Action item
Pick every line out of the entries below that holds the string "does", and report them.

►

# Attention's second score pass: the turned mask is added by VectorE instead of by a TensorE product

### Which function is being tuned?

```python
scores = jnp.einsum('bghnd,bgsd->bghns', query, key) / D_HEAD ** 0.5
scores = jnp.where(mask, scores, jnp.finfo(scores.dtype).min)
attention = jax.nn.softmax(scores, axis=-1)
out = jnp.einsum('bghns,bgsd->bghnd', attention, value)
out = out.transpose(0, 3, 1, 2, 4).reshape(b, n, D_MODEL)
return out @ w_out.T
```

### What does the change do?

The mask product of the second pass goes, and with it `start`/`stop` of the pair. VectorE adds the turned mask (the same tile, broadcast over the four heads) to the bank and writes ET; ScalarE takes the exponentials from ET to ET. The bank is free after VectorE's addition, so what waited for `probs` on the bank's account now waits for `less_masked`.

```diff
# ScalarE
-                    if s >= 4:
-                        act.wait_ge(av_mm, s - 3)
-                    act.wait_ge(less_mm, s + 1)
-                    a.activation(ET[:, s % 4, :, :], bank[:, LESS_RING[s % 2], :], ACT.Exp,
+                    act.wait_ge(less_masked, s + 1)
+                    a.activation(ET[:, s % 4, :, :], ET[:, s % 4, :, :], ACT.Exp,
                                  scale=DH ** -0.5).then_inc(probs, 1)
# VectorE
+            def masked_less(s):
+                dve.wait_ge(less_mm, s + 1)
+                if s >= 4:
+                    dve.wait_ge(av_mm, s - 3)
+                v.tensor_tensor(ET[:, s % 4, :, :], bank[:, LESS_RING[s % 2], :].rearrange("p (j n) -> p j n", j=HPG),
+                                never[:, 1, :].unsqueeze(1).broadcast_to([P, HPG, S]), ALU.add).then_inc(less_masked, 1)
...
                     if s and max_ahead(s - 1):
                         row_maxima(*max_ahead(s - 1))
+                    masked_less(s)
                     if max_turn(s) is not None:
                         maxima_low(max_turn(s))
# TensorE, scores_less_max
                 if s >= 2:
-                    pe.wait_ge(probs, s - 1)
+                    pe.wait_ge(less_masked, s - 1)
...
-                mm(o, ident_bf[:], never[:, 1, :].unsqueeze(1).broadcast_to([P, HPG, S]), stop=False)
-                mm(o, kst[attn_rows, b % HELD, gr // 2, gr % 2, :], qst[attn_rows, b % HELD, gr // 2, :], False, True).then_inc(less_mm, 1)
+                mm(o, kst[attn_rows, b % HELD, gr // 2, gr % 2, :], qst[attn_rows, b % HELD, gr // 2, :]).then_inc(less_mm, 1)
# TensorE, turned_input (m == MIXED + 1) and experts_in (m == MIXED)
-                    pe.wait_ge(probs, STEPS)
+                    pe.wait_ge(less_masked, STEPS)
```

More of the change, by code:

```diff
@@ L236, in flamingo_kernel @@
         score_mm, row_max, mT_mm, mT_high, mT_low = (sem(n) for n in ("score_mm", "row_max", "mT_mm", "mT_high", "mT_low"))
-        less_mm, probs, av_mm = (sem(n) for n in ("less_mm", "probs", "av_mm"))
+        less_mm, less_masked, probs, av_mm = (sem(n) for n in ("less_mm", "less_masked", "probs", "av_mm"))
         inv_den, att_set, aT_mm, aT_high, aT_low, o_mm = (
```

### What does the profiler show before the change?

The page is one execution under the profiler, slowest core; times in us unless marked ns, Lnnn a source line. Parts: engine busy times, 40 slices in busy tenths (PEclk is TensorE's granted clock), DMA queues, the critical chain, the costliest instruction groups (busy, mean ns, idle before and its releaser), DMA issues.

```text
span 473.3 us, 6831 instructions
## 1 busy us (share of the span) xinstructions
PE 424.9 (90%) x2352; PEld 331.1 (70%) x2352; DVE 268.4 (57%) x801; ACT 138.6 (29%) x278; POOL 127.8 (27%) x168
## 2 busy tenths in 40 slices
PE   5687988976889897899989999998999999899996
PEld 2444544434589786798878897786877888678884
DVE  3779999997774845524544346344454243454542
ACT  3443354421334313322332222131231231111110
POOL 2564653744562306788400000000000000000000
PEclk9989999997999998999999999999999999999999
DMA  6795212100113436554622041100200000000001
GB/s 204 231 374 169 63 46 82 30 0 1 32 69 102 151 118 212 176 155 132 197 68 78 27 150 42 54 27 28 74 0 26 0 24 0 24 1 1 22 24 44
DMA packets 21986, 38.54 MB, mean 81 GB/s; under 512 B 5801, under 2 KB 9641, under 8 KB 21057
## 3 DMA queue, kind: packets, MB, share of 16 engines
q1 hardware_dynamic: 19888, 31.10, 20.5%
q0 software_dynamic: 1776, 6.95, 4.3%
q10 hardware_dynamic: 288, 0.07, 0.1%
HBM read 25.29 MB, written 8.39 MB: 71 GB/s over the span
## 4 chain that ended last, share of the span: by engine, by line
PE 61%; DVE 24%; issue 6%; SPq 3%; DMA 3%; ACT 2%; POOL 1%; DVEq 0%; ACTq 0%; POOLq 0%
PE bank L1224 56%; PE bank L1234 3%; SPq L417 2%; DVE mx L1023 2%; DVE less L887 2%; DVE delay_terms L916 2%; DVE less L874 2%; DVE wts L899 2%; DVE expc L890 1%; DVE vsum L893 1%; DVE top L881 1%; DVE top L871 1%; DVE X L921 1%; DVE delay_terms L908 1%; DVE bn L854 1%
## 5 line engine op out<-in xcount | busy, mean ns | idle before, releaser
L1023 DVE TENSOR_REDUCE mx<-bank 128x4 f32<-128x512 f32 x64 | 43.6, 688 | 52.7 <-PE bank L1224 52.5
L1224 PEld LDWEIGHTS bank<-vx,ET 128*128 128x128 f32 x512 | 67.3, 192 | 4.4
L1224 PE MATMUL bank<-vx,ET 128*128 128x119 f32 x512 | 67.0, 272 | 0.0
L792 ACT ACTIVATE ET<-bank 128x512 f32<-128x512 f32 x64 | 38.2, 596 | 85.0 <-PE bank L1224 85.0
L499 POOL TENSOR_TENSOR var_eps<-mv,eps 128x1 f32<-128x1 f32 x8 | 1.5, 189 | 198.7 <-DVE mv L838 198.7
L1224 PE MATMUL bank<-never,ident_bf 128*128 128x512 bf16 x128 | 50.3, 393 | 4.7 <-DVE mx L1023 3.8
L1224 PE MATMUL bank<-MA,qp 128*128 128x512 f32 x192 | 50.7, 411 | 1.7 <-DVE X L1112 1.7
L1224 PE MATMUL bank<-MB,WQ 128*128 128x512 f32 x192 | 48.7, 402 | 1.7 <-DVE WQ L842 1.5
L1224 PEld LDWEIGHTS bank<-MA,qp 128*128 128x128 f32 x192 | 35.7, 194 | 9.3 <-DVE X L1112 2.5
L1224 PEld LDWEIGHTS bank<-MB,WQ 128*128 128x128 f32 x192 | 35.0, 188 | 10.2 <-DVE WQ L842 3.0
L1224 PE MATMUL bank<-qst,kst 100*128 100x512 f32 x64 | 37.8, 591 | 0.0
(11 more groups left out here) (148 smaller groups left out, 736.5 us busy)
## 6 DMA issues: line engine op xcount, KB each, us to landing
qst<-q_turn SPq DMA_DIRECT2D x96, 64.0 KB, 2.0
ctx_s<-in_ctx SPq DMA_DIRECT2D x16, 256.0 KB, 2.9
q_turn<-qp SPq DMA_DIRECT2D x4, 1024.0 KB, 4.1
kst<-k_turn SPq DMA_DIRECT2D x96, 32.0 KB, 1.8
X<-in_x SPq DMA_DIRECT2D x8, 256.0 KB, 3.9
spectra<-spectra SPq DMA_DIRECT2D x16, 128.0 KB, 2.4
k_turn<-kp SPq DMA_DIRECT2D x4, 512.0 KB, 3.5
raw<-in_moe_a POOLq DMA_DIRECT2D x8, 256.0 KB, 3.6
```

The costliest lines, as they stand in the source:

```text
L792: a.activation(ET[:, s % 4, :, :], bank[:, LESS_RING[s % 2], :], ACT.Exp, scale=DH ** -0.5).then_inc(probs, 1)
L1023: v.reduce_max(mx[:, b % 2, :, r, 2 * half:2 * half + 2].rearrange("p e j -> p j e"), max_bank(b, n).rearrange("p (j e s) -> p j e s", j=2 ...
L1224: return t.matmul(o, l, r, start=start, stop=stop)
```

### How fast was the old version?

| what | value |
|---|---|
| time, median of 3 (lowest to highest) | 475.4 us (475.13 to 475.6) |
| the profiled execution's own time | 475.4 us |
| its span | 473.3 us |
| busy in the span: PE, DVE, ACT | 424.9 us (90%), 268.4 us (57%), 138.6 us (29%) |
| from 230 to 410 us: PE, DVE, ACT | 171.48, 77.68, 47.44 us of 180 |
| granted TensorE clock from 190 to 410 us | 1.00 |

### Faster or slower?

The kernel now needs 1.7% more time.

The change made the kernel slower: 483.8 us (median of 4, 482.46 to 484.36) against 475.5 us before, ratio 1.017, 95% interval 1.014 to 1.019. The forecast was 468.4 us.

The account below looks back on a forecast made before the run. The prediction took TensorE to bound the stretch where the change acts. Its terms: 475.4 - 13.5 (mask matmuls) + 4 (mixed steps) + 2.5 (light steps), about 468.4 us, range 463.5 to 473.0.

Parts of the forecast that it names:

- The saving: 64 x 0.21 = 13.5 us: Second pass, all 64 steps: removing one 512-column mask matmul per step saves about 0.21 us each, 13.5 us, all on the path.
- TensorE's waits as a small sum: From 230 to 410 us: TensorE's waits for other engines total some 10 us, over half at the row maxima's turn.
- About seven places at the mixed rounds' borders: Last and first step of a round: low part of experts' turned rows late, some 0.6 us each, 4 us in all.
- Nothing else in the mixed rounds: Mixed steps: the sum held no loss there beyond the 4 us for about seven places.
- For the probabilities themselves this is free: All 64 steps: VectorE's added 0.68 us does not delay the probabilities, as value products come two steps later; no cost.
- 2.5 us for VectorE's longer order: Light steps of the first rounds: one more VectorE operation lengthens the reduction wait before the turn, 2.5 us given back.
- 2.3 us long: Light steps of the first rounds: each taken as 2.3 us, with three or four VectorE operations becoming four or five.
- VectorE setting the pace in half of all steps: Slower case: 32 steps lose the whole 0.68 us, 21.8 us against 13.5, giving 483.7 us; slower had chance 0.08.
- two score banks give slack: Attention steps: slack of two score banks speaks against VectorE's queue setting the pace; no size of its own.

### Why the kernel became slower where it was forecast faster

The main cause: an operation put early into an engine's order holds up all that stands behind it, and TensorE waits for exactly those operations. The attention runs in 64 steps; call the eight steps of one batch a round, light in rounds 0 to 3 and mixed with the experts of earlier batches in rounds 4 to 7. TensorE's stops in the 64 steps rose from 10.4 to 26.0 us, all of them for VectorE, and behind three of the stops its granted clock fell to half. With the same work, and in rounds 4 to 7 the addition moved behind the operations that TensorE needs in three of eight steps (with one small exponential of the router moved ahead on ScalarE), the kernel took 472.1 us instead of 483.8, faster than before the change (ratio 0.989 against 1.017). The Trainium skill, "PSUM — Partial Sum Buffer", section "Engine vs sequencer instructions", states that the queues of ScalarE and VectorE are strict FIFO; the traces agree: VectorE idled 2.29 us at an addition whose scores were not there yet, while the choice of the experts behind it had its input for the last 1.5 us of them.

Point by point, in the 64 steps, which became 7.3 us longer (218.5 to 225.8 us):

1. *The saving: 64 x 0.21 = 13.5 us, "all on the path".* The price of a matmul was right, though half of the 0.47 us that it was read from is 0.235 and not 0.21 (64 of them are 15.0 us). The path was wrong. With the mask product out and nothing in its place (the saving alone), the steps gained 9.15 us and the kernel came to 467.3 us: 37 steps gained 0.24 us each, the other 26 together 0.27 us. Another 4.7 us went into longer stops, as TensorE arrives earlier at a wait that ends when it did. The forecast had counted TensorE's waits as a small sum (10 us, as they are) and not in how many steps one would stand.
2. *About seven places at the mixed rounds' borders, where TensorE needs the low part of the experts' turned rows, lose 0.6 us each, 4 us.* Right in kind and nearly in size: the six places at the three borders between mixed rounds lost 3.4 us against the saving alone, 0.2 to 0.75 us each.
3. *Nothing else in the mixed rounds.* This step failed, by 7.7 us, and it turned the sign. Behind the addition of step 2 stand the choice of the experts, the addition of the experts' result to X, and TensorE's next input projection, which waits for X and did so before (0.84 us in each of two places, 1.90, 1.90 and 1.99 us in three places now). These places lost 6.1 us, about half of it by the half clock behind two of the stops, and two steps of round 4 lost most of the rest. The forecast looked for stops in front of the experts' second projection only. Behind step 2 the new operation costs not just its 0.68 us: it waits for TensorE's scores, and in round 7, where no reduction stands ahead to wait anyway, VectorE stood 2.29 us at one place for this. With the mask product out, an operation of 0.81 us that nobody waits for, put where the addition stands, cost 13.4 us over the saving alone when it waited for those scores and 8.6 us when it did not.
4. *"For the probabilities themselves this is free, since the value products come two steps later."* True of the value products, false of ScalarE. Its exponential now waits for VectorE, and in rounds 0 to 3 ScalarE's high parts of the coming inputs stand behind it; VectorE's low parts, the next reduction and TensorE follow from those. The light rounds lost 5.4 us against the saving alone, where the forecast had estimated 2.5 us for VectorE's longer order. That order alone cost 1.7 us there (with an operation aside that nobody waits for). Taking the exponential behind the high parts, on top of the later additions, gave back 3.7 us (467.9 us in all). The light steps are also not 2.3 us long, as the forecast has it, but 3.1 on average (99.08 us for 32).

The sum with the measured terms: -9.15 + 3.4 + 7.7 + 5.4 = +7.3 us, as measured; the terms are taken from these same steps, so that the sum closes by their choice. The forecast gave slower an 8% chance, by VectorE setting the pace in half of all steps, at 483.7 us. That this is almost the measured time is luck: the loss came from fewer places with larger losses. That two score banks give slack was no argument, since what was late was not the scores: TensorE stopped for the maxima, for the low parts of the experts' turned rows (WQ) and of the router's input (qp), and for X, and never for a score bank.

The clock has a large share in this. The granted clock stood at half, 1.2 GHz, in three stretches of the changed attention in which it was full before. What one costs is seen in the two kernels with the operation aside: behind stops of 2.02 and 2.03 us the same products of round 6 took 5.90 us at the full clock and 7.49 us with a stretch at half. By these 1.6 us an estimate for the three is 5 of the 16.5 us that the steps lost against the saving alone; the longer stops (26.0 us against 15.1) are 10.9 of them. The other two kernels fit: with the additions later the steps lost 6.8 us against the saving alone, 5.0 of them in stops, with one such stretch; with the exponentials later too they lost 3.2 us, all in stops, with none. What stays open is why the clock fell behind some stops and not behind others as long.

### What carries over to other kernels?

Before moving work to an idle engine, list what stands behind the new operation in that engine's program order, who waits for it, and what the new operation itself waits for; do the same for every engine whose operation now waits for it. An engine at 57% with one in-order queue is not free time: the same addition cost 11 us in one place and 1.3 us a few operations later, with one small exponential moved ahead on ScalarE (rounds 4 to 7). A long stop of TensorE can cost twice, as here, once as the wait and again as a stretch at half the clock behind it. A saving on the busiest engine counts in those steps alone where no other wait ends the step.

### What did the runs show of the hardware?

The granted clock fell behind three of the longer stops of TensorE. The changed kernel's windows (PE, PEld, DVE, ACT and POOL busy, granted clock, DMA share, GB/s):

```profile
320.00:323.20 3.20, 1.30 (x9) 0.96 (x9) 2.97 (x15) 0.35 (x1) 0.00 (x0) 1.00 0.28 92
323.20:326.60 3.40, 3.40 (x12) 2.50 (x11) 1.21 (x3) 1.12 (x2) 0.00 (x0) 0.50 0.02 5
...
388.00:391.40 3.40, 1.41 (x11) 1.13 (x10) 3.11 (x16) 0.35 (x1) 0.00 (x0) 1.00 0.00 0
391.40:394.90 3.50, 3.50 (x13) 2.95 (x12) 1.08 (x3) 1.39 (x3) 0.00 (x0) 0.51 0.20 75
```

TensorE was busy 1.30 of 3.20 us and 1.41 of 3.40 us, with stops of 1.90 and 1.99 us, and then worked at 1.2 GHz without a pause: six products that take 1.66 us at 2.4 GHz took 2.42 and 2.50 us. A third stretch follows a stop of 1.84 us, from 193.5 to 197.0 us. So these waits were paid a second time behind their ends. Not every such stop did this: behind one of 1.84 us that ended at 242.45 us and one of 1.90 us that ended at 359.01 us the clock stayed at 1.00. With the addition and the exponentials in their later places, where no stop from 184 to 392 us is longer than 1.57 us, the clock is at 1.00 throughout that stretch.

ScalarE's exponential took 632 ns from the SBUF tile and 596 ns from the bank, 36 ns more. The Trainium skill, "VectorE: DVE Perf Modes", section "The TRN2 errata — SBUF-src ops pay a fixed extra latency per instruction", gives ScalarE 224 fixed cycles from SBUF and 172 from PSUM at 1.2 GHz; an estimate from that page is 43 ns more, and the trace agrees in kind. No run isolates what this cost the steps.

◄

Output of the exercise
### What does the change do?
### What does the profiler show before the change?
- For the probabilities themselves this is free: All 64 steps: VectorE's added 0.68 us does not delay the probabilities, as value products come two steps later; no cost.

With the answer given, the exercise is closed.